Frequently Asked Questions

What is the Meta+ Bone Cement & M.U.S.T. Fenestrated Pedicle Screw System?

Meta+ Bone Cement & M.U.S.T. Fenestrated Pedicle Screw System is a medical device that received FDA 510(k) clearance on 2024-06-12. It is manufactured by Medacta International S.A.. The 510(k) number is K241034.

When was Meta+ Bone Cement & M.U.S.T. Fenestrated Pedicle Screw System approved by the FDA?

Meta+ Bone Cement & M.U.S.T. Fenestrated Pedicle Screw System received FDA 510(k) clearance on 2024-06-12, under approval number K241034.

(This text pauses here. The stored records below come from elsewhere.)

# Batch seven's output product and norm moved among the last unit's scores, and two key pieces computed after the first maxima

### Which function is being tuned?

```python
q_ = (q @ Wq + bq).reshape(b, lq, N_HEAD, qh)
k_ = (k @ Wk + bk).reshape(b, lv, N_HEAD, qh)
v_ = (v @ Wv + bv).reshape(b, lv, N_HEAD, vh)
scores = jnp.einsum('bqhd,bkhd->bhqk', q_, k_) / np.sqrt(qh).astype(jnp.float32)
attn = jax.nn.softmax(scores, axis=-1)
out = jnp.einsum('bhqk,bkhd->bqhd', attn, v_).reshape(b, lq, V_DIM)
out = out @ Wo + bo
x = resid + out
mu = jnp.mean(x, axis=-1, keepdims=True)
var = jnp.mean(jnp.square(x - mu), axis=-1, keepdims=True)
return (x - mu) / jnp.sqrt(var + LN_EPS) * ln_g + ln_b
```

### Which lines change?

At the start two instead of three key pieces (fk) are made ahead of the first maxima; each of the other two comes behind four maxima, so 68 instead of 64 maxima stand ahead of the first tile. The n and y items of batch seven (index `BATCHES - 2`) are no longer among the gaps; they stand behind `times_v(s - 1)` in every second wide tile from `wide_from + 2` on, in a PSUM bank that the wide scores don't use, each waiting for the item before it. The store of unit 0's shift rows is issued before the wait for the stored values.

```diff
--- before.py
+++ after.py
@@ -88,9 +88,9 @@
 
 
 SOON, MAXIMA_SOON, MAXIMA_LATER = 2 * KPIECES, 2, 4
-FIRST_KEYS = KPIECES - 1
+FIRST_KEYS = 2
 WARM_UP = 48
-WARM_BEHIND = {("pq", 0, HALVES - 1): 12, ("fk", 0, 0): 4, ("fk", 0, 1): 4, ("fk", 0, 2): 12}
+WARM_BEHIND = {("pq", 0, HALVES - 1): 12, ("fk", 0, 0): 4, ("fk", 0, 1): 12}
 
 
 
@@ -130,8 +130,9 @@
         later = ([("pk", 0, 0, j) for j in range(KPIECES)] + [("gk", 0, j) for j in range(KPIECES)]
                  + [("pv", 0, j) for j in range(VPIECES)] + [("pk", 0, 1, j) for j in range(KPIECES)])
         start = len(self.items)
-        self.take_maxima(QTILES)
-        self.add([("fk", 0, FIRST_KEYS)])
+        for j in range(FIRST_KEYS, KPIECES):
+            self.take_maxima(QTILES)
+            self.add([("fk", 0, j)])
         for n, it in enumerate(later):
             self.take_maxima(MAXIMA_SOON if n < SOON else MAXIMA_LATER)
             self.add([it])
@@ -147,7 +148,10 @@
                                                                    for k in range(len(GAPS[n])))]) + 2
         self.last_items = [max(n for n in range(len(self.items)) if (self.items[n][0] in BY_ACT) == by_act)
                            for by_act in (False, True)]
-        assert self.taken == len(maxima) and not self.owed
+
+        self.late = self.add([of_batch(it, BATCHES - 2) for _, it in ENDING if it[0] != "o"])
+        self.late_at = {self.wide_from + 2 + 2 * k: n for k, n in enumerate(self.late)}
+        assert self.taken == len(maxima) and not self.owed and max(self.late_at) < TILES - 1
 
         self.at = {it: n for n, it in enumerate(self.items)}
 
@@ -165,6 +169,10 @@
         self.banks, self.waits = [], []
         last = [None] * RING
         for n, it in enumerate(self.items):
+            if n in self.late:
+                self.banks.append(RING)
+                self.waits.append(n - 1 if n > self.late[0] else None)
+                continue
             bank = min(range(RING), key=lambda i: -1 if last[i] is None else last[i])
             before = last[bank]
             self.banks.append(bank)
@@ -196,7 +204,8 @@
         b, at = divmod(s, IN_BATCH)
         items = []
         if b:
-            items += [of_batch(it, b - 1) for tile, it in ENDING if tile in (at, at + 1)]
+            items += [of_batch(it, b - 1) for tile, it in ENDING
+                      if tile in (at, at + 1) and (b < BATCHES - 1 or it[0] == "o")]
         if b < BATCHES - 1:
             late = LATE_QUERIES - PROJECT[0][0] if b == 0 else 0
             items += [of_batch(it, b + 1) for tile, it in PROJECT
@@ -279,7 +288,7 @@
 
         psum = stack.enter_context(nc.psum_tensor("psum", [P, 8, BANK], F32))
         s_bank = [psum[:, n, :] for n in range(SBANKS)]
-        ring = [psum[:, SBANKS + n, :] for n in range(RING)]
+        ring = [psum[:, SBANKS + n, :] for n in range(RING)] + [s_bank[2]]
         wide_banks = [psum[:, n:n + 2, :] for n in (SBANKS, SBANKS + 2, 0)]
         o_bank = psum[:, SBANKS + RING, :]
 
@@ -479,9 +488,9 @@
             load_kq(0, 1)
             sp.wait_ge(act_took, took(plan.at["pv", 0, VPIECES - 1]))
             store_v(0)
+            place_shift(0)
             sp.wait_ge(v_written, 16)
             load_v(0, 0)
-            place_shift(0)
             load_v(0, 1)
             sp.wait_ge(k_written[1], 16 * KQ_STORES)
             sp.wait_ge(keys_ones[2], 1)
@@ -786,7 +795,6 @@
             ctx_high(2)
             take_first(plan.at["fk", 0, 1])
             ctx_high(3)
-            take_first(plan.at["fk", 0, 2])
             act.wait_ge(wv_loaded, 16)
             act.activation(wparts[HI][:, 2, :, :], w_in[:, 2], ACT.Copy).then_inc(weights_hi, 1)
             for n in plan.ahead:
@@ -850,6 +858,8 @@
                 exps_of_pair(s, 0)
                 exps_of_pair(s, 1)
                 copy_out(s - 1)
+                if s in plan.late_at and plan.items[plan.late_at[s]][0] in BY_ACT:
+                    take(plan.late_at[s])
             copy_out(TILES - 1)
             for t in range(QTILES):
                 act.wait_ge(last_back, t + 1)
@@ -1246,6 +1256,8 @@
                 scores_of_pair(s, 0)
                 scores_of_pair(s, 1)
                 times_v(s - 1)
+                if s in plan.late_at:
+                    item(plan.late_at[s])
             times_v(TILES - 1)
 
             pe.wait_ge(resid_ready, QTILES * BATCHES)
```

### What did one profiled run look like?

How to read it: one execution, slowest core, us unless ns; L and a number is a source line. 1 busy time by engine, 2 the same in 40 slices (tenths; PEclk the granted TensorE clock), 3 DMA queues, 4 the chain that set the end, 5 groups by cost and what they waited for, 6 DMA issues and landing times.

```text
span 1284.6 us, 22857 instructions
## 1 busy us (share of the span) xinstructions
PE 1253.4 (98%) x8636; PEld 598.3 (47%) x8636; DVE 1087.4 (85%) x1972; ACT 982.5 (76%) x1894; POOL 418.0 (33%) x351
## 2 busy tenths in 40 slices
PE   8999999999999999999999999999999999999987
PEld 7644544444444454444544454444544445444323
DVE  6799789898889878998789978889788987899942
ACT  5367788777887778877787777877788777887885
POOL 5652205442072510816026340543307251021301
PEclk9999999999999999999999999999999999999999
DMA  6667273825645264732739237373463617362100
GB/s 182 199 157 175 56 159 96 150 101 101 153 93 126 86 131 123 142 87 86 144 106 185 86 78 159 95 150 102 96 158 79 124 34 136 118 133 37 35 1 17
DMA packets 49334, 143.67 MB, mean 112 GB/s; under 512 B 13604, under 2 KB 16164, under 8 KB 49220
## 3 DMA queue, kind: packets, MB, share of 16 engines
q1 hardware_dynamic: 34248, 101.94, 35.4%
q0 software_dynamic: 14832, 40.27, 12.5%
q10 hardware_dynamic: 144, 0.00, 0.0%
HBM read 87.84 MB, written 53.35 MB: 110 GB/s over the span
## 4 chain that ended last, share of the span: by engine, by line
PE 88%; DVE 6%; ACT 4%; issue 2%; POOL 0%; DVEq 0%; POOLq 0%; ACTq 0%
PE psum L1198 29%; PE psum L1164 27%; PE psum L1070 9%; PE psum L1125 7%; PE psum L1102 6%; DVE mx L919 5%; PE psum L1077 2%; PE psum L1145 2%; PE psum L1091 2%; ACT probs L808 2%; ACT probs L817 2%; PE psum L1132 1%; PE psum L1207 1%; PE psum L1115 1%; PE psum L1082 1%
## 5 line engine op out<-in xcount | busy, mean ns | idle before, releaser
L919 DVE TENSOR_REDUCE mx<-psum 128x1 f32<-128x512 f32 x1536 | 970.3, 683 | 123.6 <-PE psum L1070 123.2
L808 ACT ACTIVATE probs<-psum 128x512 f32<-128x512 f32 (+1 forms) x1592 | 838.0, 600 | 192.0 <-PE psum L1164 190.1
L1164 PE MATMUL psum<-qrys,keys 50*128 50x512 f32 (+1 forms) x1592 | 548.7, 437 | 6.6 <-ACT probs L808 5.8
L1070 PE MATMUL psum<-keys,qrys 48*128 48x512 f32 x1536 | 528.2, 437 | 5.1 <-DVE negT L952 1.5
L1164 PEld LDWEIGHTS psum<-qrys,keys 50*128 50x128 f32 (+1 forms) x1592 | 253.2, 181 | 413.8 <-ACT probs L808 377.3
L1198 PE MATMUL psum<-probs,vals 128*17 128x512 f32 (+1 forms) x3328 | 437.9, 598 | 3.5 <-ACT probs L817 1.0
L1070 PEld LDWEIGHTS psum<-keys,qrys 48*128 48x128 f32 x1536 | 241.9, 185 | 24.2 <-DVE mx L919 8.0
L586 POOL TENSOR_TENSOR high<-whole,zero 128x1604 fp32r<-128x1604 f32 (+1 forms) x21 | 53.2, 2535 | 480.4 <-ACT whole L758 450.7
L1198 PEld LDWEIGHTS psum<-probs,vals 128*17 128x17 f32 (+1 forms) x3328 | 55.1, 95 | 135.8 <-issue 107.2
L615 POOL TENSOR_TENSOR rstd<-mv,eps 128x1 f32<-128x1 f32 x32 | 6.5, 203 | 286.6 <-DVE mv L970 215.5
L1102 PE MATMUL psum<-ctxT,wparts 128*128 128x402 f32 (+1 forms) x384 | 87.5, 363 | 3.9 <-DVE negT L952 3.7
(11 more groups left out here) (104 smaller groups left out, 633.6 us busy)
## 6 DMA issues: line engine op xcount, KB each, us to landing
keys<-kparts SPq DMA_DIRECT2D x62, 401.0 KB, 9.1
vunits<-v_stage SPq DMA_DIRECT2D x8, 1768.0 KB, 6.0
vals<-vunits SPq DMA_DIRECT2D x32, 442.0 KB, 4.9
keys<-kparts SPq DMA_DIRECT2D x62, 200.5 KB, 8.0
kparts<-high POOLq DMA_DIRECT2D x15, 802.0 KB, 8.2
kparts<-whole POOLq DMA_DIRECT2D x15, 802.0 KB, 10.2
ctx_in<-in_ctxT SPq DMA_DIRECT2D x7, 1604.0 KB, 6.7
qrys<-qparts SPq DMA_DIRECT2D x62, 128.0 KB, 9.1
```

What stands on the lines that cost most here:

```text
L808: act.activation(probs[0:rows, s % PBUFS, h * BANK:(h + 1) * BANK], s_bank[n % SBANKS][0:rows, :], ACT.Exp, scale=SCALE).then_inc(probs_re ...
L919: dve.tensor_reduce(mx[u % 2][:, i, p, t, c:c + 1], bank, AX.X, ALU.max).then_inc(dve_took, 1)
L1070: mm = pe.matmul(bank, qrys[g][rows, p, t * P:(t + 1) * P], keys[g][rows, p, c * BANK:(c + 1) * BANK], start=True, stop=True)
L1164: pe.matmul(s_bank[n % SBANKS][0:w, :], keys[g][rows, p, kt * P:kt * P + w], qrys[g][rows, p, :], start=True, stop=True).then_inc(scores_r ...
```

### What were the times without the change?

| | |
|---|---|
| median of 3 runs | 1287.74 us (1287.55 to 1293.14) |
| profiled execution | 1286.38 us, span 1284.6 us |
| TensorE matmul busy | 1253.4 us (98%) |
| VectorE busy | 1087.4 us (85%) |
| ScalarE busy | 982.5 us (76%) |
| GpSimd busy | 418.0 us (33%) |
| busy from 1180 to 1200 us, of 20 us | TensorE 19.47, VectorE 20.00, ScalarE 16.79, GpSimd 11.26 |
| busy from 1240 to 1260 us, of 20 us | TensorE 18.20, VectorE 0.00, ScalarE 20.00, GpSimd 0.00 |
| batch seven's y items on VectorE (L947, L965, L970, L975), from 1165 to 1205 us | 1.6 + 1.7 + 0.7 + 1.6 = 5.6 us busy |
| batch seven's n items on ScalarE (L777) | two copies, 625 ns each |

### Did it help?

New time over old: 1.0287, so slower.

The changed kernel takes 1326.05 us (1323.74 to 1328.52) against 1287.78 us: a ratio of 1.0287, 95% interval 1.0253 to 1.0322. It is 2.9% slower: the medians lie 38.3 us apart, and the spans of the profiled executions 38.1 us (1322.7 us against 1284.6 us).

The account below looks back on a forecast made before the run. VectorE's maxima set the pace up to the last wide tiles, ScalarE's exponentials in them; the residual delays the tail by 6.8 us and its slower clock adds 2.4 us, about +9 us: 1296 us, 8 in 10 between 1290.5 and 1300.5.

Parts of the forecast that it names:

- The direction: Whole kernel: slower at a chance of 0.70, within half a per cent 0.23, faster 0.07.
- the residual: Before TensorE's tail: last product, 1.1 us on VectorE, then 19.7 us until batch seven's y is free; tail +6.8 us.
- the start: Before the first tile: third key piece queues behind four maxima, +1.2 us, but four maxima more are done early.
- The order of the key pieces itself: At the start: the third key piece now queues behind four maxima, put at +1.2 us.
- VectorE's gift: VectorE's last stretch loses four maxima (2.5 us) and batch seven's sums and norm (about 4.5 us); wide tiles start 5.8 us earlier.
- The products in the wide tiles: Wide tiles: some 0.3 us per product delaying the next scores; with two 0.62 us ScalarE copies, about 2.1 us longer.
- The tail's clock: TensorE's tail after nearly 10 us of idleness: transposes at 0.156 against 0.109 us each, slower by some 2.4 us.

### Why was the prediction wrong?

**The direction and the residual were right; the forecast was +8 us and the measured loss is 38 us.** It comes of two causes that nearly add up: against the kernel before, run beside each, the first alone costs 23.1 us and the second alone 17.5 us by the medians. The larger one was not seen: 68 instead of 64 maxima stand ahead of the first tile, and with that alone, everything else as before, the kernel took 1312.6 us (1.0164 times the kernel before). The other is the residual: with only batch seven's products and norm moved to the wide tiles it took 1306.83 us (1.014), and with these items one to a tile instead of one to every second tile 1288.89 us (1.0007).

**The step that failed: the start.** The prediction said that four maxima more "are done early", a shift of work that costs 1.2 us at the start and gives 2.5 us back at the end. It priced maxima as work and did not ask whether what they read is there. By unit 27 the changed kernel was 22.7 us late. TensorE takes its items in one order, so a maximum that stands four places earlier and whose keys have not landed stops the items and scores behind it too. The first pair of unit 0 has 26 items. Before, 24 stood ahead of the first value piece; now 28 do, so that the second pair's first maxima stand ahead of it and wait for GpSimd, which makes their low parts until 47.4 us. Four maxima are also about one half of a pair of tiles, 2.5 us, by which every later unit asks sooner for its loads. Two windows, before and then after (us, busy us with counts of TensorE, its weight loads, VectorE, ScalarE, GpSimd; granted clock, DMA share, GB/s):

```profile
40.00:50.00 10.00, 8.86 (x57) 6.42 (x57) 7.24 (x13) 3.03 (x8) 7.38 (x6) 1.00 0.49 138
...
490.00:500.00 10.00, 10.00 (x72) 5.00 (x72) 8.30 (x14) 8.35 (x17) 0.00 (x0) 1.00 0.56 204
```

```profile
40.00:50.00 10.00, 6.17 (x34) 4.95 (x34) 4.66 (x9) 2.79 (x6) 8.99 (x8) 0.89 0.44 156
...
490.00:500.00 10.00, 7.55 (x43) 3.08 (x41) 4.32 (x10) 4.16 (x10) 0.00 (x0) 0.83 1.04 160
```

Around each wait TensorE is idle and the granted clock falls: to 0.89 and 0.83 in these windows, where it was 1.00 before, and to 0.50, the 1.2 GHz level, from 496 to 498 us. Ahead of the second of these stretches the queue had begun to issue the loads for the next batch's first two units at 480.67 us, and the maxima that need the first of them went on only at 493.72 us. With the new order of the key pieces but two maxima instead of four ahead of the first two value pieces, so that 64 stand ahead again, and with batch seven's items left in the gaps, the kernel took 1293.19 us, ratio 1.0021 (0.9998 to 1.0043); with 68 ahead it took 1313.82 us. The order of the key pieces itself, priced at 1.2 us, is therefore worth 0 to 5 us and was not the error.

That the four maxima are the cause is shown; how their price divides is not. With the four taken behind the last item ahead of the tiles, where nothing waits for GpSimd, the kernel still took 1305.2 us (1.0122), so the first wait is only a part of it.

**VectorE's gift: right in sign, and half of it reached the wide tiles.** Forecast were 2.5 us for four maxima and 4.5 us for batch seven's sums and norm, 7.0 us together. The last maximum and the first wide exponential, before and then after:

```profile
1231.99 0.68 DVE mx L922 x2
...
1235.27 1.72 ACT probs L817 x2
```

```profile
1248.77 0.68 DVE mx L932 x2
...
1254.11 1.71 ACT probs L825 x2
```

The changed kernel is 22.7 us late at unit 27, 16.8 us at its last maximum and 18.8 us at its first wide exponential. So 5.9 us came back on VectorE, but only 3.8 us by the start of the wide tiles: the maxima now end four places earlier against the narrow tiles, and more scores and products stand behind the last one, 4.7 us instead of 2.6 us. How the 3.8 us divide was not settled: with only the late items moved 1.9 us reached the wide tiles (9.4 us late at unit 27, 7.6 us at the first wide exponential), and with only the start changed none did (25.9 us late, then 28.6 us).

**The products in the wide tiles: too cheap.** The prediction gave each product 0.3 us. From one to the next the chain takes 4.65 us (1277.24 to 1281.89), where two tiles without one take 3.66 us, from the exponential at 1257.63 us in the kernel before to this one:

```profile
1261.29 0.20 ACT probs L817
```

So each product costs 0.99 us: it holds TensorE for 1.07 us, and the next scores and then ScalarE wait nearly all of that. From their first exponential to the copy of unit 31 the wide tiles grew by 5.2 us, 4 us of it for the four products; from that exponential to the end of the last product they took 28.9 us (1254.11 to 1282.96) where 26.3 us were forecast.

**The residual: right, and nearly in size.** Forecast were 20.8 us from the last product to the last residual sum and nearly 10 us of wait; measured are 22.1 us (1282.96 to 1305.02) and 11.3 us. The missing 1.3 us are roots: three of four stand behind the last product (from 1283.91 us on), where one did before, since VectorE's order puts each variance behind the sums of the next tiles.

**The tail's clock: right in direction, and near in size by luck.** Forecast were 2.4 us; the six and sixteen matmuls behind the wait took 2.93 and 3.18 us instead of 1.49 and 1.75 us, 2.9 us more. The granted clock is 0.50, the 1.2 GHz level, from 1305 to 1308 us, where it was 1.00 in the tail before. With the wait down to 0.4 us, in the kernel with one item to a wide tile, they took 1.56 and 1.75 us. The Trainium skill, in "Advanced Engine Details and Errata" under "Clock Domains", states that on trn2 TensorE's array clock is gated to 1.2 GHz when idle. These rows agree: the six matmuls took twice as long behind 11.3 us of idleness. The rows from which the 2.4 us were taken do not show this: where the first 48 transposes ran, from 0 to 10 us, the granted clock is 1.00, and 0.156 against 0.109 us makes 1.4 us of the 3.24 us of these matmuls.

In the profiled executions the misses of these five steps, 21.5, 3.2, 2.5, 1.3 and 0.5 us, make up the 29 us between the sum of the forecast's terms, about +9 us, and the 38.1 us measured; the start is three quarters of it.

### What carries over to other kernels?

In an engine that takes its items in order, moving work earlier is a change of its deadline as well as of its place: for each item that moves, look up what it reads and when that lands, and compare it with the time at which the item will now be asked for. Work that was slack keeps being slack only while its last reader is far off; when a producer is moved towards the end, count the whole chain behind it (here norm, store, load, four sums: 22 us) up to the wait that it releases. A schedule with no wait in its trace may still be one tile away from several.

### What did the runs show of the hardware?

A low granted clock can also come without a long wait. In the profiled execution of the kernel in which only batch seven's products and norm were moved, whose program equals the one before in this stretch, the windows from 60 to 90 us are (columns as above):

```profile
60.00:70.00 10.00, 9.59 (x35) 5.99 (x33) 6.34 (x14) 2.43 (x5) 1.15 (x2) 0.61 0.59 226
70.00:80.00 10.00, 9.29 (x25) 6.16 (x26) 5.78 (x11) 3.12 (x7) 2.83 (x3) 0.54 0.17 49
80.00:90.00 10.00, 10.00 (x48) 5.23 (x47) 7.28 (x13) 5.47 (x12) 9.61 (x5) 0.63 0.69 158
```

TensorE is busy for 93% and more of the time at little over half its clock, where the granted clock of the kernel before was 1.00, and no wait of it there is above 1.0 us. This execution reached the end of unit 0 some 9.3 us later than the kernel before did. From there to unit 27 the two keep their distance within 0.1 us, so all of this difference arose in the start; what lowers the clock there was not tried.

What company makes Meta+ Bone Cement & M.U.S.T. Fenestrated Pedicle Screw System?

Meta+ Bone Cement & M.U.S.T. Fenestrated Pedicle Screw System is manufactured by Medacta International S.A..

What is the FDA product code for Meta+ Bone Cement & M.U.S.T. Fenestrated Pedicle Screw System?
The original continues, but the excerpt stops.